AI and drones are helping scientists study secrets of elephant behavior

- Alison Snyder, author ofAxios Science

Photo: Colossal Biosciences
A biotech startup aiming to bring back the woolly mammoth is partnering with an elephant conservation organization to use drones and AI to track African elephants and study their behavior.
The big picture: High-tech tools are increasingly being deployed to digitize forests, track elephants, reduce conflict between people and lions, and record migrating birds.
How it works: Colossal Biosciences and Save the Elephants are using a small fleet of drones with high-resolution and infrared cameras to observe African elephants in Samburu National Park in Kenya.
- Researchers with Save the Elephants have tracked and monitored more than 900 elephants in the area for 15 years, gathering information that they will now use to label individuals in new data collected by drones.
- Colossal will then use pose estimation, a computer vision technique that can identify the joints of a body (the left knee, right shoulder or tip of the tail) in a video and output them as coordinates in space, to develop AI models that can automatically identify individual elephants.
- They'll also use behavioral analysis tools to study the decision-making and social behavior of herds.
"We're at that fundamental stage of identifying behavior, and then it'll become analyzing behavior and then predicting behavior," says Matt James, Colossal's chief animal officer.

Details: Studying animal behavior in the wild hinges on minimizing the observer effect.
- "If the drone is making them behave in a certain way, that's not elephant behavior. That's elephant times drone behavior," says Wesley Hartmann, a conservation ecologist at Okavango Wilderness Safaris in Botswana who isn't involved in the project.
- In a study of African elephants, Hartmann and his colleagues identified a way for a drone to approach elephants, which don't have good sight and can't look straight up in the air, at a 45-degree angle and slower speeds.

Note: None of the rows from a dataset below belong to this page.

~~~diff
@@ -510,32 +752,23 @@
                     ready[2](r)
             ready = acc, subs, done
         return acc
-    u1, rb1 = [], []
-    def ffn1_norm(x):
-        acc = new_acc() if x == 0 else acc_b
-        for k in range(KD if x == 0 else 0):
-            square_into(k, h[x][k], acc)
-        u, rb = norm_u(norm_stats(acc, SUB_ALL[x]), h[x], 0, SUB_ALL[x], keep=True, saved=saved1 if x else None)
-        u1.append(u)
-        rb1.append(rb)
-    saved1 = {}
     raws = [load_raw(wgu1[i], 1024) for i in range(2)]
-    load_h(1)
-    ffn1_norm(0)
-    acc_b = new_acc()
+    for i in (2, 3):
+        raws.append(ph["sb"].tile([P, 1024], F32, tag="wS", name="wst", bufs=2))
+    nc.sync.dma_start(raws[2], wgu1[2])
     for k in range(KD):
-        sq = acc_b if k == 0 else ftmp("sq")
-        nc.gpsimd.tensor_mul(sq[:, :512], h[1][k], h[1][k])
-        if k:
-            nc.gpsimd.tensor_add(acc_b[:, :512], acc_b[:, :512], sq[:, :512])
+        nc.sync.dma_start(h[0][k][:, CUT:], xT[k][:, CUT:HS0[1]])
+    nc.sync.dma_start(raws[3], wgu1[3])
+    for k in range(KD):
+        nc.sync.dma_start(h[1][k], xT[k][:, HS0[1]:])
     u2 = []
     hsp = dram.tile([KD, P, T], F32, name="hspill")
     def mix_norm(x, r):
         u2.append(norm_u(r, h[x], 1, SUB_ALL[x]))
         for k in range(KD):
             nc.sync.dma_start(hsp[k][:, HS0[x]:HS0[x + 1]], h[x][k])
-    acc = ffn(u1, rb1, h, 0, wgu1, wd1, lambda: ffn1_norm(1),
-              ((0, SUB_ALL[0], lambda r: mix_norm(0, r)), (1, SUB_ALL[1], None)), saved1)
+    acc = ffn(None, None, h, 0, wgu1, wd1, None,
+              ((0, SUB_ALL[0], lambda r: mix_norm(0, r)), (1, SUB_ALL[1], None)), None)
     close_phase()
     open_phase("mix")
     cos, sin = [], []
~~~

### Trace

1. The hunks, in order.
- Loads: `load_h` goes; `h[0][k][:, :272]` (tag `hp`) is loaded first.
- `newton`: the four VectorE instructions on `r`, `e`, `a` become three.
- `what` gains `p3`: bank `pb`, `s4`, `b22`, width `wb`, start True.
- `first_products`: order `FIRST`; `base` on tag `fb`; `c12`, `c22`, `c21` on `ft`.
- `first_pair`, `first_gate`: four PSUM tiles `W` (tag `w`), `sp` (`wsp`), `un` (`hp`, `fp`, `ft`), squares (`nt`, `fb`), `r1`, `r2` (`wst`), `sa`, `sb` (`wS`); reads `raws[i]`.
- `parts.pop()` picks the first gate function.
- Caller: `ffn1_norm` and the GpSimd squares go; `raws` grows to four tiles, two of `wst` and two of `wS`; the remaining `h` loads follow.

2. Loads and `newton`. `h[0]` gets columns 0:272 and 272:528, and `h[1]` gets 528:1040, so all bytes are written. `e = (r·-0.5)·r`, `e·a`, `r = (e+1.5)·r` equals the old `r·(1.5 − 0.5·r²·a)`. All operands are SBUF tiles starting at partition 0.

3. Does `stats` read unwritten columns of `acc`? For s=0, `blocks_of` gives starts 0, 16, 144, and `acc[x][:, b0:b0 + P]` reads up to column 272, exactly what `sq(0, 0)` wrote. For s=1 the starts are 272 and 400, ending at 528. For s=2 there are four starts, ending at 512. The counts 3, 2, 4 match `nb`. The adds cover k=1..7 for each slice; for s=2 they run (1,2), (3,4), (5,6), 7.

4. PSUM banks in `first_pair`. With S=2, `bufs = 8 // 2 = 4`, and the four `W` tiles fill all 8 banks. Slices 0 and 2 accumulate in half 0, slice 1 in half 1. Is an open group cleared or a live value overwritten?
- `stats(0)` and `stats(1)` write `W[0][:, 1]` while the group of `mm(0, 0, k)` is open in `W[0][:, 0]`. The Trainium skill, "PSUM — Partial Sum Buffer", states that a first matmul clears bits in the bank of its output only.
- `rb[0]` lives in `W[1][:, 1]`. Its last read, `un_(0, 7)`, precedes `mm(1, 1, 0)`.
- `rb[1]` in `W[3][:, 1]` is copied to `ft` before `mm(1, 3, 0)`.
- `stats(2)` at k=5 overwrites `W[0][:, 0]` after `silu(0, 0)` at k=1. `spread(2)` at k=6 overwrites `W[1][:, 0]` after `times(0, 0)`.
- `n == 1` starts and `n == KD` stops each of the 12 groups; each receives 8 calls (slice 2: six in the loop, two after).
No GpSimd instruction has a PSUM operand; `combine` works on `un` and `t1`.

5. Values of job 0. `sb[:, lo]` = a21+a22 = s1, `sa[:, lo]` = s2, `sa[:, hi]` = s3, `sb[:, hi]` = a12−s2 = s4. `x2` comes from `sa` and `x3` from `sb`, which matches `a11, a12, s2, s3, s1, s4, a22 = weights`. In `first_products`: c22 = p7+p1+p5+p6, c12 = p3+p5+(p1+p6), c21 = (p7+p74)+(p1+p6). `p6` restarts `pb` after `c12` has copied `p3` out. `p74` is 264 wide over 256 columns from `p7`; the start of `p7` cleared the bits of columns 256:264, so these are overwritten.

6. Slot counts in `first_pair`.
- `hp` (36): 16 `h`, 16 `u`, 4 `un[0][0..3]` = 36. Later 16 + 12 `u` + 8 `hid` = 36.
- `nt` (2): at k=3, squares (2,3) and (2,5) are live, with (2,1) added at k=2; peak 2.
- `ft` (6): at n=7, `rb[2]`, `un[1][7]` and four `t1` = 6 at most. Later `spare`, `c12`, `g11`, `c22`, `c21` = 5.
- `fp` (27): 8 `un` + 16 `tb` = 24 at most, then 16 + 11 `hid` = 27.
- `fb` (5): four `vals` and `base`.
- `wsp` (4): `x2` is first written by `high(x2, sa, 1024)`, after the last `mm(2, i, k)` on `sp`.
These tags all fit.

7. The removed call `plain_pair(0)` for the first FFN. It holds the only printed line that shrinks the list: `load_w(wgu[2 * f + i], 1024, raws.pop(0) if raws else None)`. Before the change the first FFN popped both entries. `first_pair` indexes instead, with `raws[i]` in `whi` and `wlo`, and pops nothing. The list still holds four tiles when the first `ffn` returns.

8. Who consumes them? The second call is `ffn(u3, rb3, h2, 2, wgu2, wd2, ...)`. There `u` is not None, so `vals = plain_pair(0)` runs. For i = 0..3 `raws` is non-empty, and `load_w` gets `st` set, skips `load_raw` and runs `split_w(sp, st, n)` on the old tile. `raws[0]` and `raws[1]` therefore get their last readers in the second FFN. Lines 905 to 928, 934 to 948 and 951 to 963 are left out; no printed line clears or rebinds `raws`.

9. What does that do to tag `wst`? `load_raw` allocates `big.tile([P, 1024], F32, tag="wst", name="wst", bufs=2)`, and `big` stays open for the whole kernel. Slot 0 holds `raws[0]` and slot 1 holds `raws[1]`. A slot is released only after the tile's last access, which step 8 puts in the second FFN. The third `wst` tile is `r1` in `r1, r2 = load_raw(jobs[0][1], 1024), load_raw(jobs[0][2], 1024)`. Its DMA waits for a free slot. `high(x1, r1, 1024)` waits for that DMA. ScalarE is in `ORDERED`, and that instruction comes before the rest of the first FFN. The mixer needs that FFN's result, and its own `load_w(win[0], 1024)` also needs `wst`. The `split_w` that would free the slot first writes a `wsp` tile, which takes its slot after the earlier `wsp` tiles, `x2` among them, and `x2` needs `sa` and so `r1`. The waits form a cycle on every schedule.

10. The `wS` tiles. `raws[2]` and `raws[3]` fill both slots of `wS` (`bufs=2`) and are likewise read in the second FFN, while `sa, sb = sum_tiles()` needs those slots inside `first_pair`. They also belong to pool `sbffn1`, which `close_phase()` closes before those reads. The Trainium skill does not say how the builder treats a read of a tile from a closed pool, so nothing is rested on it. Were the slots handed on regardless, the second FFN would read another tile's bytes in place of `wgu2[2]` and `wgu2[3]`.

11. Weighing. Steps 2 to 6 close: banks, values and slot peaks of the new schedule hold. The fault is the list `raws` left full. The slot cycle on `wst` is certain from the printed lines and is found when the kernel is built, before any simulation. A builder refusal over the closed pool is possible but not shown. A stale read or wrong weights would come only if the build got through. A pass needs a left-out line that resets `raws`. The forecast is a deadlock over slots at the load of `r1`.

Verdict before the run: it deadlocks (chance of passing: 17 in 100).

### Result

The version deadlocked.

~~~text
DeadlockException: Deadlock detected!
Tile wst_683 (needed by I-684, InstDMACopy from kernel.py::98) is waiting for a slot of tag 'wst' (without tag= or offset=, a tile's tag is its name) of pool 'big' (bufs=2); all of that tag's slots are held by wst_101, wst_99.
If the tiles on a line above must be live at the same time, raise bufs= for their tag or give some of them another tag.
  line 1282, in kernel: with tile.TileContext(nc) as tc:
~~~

The team in Samburu has been habituating their elephants to the drones, James says.
- "The biggest consideration is elephants have a natural fear of bees," James says. "And unfortunately, when a drone takes off, it sounds a lot like a swarm of bees."

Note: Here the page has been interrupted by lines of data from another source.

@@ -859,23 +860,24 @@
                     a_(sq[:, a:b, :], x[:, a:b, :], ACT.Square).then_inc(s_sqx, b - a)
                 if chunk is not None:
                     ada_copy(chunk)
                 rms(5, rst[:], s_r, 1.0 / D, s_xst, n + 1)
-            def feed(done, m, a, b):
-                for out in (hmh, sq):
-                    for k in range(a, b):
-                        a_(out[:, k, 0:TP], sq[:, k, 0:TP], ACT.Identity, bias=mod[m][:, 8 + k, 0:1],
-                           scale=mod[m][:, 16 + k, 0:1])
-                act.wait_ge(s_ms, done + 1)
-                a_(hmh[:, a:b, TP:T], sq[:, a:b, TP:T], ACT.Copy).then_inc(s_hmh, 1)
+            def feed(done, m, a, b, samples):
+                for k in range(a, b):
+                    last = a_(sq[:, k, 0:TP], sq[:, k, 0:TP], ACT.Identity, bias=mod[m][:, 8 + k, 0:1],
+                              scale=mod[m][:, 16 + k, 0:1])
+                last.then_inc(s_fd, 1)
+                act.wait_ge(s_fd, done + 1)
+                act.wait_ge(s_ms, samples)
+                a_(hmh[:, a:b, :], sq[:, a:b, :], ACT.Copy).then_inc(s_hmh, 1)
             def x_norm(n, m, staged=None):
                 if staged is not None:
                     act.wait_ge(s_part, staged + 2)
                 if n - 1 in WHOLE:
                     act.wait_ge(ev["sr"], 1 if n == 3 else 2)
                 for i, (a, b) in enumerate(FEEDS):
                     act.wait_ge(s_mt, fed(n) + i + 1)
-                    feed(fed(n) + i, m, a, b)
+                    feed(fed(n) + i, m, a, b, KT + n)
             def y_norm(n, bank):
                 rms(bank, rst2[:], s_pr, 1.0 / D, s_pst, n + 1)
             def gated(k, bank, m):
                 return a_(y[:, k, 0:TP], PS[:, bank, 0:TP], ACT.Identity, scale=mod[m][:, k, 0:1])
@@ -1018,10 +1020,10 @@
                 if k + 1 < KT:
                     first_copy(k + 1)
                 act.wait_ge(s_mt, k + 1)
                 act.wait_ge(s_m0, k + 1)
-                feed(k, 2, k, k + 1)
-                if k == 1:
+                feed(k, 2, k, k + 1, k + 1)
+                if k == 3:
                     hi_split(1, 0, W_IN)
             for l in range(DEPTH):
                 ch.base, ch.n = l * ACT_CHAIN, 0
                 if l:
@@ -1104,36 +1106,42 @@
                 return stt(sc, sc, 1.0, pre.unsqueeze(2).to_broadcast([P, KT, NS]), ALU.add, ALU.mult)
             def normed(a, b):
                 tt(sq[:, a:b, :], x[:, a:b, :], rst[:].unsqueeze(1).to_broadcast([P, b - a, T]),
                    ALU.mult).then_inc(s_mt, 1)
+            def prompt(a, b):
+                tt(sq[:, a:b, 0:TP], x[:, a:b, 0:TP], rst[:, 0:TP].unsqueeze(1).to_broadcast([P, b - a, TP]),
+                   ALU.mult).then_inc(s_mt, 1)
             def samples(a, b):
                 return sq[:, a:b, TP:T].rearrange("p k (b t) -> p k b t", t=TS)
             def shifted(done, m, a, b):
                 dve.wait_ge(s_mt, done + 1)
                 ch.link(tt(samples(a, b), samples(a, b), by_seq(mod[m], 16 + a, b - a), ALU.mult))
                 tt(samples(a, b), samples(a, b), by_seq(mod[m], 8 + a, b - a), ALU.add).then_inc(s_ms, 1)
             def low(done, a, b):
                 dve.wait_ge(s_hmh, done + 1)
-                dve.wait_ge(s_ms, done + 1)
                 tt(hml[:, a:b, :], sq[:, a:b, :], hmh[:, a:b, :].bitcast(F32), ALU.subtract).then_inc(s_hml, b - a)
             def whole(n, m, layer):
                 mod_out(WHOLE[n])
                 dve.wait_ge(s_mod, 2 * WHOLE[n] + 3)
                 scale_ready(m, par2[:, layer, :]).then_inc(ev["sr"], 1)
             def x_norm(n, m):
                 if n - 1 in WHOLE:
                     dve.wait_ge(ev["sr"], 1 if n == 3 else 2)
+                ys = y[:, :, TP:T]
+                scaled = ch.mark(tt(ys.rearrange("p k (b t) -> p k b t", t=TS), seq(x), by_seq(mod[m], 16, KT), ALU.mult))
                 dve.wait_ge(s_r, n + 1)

Yes, but: The team is running trials to record the elephants' response and have found that at the height they are flying them — 400 feet above the ground — the elephants often acknowledged the drones and then "quickly returned to baseline behavior."

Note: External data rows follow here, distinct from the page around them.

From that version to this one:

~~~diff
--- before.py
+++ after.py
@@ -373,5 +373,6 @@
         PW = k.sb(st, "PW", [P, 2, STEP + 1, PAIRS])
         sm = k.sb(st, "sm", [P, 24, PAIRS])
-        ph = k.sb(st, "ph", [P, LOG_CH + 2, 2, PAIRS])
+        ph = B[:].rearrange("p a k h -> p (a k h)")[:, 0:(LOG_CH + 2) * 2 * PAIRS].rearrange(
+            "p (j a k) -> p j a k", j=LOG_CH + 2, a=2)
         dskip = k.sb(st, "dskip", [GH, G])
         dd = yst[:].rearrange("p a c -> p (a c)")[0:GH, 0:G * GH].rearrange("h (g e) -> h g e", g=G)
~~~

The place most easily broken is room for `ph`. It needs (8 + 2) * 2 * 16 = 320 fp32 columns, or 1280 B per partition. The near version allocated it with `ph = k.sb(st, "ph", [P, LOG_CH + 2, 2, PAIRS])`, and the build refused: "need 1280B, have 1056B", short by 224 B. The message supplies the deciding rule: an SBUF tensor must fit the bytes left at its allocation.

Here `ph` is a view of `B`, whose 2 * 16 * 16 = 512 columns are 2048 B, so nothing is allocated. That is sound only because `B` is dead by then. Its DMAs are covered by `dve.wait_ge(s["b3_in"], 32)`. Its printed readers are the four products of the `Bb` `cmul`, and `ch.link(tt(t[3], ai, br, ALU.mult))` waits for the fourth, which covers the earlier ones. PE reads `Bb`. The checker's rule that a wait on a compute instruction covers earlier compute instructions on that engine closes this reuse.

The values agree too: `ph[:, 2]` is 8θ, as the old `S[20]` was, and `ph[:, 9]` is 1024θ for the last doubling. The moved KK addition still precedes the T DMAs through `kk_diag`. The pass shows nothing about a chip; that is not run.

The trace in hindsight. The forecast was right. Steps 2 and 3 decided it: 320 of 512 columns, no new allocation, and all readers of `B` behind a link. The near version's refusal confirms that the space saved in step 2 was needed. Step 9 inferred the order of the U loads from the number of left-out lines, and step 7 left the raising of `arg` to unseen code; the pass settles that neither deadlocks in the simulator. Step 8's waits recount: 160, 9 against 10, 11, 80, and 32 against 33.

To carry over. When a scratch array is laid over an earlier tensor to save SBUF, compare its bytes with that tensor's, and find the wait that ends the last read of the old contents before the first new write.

- Another consideration is how drones can affect elephants indirectly by disrupting the behaviors of other animals in the environment.
Between the lines: Studying elephants with drones and AI is a "dual-use" opportunity, says Ben Lamm, CEO of Colossal Biosciences, which has also sequenced the genomes of Asian and African elephants and is working on the sequence for Forest elephants.
- For Colossal to succeed in its goal of revivifying the woolly mammoth, they will not only have to make the animals but seamlessly rewild them in the Arctic, he says.
- That requires "true fundamental knowledge" of the social structure of elephant herds — how their communities are defined and how orphans elephants can be put back into the wild — that they hope to glean through the project in Kenya, he adds.
The tools and knowledge could also help modern conservation efforts that aim to prevent extinction in the first place.
- "If we can be more proactive in the way that we anticipate elephants to move and behave, then we can more effectively protect them seeing as human-elephant conflict is the leading cause of elephant death in the wild," James says.
- Some researchers have raised concerns about the cost for conservation groups to adopt digital and automated technologies, and that traditional stakeholders might not have equal access to new tools. Lamm says that aside from tools developed for specific projects like the one in Samburu, the technologies Colossal develops for de-extinction that can be applied to conservation will be available for free.
- "To us, you cannot unweave de-extinction from conservation," James says.